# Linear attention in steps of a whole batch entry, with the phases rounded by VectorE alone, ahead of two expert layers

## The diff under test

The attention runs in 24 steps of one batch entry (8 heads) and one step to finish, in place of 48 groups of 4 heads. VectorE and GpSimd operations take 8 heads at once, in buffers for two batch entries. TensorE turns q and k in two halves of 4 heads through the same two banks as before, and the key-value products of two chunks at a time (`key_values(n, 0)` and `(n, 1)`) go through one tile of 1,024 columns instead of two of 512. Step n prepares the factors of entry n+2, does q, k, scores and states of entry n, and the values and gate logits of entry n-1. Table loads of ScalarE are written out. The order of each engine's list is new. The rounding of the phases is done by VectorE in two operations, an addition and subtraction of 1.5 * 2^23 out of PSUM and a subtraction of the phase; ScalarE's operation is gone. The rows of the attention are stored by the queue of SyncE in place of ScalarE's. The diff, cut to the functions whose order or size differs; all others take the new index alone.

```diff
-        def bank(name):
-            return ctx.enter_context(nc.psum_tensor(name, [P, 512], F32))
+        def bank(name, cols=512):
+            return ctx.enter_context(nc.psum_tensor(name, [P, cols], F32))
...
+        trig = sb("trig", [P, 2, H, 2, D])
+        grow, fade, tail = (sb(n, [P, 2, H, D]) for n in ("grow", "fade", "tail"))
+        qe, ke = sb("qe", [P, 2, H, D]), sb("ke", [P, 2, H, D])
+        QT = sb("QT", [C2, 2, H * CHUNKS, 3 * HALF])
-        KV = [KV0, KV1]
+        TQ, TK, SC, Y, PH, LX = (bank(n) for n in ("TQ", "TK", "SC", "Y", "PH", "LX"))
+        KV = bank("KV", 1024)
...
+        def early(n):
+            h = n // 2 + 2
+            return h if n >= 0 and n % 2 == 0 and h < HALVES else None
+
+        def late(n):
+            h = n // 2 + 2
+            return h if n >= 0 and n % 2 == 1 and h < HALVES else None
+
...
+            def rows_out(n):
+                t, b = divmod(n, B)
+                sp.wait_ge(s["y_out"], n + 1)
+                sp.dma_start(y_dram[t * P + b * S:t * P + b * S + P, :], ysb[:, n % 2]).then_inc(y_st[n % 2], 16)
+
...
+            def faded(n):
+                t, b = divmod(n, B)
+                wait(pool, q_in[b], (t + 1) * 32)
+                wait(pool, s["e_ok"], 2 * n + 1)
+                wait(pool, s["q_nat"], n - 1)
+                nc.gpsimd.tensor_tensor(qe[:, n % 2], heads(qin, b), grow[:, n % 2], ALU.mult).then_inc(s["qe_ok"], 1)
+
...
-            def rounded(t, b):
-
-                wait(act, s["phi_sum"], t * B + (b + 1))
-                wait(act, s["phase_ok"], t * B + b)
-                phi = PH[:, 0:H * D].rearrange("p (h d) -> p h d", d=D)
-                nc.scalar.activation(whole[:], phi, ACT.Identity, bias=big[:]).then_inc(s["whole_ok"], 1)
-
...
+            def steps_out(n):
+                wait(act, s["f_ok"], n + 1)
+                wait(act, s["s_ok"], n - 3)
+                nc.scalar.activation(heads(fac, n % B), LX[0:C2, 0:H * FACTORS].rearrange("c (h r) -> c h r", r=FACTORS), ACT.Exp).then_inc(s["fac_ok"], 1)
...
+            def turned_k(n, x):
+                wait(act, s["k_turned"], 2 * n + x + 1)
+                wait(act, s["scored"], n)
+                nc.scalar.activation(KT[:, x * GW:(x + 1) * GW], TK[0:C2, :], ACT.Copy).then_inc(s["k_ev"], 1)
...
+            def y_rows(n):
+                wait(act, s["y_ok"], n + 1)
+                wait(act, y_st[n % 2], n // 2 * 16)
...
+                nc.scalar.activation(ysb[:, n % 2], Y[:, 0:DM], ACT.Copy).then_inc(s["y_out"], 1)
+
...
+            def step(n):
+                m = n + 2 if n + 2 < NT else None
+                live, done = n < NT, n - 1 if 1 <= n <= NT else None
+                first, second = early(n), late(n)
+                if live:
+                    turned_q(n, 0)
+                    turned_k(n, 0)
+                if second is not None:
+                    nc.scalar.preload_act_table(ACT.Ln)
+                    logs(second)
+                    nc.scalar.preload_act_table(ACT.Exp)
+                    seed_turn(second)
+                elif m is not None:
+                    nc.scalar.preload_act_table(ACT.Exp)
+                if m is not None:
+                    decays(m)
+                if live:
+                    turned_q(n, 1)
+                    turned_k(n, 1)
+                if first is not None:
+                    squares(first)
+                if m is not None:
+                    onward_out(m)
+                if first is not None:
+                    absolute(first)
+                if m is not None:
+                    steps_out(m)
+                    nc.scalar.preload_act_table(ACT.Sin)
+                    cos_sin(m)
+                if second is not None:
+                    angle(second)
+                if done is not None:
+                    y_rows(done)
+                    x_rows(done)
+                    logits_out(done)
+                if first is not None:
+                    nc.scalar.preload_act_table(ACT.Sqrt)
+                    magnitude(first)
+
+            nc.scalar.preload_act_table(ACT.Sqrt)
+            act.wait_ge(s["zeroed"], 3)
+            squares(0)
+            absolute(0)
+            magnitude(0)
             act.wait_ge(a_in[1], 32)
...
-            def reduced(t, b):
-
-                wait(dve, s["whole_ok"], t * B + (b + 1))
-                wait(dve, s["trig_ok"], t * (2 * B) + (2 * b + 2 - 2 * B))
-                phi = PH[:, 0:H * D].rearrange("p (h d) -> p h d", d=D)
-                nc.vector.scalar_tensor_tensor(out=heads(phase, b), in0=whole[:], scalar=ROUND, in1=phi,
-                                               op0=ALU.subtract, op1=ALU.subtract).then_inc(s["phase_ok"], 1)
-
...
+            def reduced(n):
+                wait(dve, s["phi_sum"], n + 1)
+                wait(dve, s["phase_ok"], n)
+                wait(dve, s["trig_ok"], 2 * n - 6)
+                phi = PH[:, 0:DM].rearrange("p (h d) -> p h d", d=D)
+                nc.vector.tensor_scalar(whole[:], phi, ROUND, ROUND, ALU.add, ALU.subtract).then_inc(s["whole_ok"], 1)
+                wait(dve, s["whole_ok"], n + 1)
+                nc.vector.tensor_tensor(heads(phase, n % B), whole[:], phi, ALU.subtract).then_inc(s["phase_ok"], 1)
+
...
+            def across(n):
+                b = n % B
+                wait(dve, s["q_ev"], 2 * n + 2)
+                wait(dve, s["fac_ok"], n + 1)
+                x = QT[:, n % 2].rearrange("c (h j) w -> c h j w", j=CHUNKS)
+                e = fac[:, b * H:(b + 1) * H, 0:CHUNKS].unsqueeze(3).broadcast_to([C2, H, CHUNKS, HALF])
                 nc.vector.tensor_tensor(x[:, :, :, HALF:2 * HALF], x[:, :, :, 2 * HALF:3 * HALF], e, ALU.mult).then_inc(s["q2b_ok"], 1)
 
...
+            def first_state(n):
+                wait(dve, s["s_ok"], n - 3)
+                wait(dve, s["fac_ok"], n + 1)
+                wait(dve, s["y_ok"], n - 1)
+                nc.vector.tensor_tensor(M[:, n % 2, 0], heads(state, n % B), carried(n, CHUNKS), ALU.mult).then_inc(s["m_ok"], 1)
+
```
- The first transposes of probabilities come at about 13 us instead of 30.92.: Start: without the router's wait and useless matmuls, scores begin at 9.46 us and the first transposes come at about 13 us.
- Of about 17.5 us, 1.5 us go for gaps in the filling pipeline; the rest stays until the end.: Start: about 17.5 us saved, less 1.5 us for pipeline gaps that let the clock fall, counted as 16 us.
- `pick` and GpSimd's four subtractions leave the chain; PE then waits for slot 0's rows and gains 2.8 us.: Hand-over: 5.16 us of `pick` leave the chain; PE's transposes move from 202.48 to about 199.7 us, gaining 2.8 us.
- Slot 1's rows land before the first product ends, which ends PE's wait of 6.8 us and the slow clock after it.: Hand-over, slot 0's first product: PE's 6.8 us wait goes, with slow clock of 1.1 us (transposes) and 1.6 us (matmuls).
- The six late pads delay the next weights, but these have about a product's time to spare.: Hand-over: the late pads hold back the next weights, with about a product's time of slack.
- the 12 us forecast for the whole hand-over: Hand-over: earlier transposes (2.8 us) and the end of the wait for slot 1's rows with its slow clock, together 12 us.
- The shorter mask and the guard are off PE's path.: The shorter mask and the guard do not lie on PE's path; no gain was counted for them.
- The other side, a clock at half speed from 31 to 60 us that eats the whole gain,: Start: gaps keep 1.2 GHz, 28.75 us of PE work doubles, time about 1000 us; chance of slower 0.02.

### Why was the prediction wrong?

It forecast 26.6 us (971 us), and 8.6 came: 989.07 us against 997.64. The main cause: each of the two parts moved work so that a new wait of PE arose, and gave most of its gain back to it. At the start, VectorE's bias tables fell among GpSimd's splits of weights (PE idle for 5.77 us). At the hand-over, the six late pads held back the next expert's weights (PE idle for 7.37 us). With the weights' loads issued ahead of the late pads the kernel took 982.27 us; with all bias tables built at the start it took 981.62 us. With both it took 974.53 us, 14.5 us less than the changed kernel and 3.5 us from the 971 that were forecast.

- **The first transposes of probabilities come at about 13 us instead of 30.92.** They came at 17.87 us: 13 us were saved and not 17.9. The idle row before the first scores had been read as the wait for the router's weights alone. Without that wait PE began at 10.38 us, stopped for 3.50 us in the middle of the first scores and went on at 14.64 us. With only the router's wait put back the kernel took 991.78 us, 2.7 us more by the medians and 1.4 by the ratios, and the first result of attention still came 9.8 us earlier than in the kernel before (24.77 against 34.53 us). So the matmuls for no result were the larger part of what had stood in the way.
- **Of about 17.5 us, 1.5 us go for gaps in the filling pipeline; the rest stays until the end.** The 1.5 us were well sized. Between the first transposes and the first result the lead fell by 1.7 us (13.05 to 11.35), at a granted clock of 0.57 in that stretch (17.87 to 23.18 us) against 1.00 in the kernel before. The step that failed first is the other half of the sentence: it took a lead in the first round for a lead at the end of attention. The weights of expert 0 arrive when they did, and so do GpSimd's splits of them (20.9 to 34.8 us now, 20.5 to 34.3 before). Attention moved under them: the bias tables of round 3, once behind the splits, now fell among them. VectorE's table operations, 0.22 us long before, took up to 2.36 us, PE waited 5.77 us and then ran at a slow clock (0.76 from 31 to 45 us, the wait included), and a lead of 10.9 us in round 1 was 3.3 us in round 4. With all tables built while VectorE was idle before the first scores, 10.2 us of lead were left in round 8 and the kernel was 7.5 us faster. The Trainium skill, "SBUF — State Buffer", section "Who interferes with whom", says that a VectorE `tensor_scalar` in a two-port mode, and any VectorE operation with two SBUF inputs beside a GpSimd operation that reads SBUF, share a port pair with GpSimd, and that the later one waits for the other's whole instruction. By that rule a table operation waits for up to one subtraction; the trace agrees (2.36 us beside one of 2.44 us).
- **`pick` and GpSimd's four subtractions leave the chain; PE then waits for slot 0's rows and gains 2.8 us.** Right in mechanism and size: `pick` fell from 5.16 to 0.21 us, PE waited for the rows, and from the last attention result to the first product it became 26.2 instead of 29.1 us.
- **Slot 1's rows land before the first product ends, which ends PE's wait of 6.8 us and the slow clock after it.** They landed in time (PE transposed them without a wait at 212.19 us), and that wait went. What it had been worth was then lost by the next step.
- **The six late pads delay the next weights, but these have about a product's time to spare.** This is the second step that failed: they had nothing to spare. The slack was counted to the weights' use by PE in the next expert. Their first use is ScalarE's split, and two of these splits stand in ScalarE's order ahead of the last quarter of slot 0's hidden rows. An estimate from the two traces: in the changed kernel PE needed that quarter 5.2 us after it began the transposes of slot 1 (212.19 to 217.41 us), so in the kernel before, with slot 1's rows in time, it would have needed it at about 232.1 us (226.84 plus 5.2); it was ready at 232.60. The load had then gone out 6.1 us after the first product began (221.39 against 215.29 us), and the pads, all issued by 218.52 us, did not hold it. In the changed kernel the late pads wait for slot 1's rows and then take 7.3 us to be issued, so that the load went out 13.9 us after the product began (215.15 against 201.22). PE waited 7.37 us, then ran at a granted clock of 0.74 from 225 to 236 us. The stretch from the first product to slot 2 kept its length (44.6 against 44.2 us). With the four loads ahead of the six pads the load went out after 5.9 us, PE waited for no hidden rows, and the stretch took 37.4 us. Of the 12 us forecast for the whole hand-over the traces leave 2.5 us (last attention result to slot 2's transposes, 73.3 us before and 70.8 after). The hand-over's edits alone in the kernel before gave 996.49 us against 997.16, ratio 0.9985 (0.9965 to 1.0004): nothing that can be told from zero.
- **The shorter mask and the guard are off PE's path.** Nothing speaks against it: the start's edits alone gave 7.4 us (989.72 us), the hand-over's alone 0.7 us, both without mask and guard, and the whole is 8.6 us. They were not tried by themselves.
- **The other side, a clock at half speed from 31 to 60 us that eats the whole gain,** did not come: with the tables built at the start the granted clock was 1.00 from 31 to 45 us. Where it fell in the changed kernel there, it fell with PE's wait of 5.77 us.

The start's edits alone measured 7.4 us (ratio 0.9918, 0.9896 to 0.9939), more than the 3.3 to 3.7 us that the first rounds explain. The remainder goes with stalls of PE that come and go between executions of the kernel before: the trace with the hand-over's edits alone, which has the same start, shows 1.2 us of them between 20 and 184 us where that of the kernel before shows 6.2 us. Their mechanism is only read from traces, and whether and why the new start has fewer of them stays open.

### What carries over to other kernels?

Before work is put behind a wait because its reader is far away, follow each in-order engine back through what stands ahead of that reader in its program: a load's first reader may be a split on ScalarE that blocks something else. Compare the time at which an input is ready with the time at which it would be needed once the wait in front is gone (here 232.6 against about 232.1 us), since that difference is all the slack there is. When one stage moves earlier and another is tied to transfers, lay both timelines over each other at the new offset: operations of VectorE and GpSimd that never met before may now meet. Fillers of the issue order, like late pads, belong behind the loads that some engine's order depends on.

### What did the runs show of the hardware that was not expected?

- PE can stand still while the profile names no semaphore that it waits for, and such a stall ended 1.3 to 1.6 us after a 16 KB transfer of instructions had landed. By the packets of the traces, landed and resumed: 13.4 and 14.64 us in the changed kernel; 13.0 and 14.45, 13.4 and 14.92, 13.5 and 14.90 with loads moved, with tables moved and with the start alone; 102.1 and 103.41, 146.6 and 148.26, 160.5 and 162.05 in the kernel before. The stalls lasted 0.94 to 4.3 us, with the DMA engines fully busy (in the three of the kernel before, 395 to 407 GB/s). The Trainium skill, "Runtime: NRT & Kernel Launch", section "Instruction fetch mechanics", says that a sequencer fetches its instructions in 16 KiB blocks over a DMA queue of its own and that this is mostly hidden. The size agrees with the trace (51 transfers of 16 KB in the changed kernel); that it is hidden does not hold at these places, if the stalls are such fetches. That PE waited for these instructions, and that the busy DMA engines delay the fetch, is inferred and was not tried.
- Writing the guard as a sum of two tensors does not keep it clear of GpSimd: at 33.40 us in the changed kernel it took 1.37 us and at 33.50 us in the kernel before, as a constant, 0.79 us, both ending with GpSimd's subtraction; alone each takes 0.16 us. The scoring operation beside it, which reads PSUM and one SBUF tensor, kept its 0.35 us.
◆ ◆ ◆
TASK PROMPT: Nothing but a number should be written: how many lines of the preceding listing contain "cols".

EXPECTED ANSWER: 2